Use trusted certs. Any one caught impersonating someone else has their certs revoked.


Thank you for pointing it out. I am here and I had no idea about it. And just before anyone jumps in saying it is nothing new, note the industrial scale at which it is happening and the impact it may be having. I know I trust local publications a little more.


I think far more concerning are the cases where the perpetrators are foreign entities.


The effect could be the same regardless of source, and the attribution could become fractally difficult depending on how many channels of influence are available to the perpetrator.

Personally, I'd recommend that people focus on the results of the actions that are taking place, and devise measures to lead or redirect those towards positive outcomes.
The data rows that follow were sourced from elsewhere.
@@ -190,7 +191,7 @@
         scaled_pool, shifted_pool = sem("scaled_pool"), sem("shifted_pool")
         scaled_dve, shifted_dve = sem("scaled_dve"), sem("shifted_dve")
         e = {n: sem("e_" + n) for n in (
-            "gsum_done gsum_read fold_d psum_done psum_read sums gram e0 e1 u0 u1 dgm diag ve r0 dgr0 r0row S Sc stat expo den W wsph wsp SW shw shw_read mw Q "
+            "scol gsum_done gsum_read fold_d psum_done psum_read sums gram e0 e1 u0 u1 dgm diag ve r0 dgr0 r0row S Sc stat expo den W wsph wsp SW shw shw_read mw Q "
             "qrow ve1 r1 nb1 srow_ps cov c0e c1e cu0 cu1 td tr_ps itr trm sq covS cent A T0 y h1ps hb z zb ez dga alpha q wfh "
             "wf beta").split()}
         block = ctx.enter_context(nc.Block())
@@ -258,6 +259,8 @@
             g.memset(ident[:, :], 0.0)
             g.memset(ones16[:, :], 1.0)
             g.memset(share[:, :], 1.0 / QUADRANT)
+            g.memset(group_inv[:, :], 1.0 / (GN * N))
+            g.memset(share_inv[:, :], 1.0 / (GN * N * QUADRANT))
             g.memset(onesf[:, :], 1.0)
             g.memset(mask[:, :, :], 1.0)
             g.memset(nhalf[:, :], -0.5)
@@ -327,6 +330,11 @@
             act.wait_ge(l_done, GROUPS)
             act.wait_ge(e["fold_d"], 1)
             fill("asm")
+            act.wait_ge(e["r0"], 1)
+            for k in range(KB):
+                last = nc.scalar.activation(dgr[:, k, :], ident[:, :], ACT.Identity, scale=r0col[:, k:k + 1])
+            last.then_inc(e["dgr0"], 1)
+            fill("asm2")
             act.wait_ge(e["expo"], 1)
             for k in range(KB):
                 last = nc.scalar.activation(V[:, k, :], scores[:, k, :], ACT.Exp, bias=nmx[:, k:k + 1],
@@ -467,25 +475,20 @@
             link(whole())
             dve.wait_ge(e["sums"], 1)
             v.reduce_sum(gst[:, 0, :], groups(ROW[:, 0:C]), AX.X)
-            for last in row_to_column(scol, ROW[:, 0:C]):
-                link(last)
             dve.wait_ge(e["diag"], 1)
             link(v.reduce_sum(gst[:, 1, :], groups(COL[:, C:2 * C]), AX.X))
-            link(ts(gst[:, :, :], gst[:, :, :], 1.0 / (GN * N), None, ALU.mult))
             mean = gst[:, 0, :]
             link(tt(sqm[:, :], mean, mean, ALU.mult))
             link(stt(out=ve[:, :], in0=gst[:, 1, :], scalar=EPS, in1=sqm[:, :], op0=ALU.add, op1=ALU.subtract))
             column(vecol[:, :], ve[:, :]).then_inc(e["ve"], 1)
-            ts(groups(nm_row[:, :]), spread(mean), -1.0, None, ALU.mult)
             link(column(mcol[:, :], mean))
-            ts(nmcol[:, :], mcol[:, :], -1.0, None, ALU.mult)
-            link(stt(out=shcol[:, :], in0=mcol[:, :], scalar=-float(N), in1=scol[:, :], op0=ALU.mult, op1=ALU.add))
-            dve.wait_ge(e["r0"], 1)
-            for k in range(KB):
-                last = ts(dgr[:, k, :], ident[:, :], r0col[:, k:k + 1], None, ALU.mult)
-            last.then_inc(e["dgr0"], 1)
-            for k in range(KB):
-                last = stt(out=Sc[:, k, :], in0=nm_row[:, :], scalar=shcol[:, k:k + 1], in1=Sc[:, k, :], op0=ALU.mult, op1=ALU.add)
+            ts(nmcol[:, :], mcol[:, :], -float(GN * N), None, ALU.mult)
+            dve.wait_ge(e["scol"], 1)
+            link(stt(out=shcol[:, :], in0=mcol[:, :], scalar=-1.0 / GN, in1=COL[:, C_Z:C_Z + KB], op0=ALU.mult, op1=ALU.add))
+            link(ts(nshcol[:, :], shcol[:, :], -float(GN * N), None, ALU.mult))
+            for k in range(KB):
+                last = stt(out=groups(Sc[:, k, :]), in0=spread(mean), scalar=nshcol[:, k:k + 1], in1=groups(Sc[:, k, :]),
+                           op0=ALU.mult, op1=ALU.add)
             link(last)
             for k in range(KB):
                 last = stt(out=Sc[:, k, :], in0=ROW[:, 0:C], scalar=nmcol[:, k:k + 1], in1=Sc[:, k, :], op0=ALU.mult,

The time spent attempting to attribute nefarious outside actors -- even if you end up being correct -- could end up essentially wasted relative to the real-world impact that has occurred.

Edit: I'm not suggesting that attribution or recording provenance are not worthwhile. They are valuable, especially in future. But focus should remain on what is going to happen in the near-term as a result of real-world actions.


Foreign actors have different motivations— and most importantly, don’t have to live in a country if they destroy it with terrible policies.


There are plenty of non-foreigners who:

1. Have nefarious motivations.

2. Stand to benefit directly from the terrible policies they wish to enact.

You're making the mistake of thinking that just because they wear your colours, mean that they care about your team's success. They don't.

They do, however, appreciate the foreign/not-foreign red herring get used as a point of distraction.


This is also true of the very wealthy.


That’s pretty insightful, honestly.


I find more concerning this (from the article):

'A number of other sites — such as reopennc.com — seem to exist merely to sell t-shirts, decals and yard signs with such slogans as “Know Your Rights,” “Live Free or Die,” and “Facts not Fear.'

I mean, that marketing tools would be used for political gain was to be expected, but, it seems that we have arrived to a point where politics is used for marketing. One thing is to sell t-shirts with slogans and another is to create (or amplify) a movement in order to sell t-shirts, regardless of the consequences. I suppose that, as so many things, once you are inside the vortex it's difficult to tell the difference.


And maybe slightly more concerning still that those foreign entities may or may not be doing favors for domestic entities.


Step 1: Deflect.


How do you define "authenticity"?


Doesn't matter.

What matters is transparent process for issuing, revoking, adjudicating authentication.

Every authenticator can have their own process.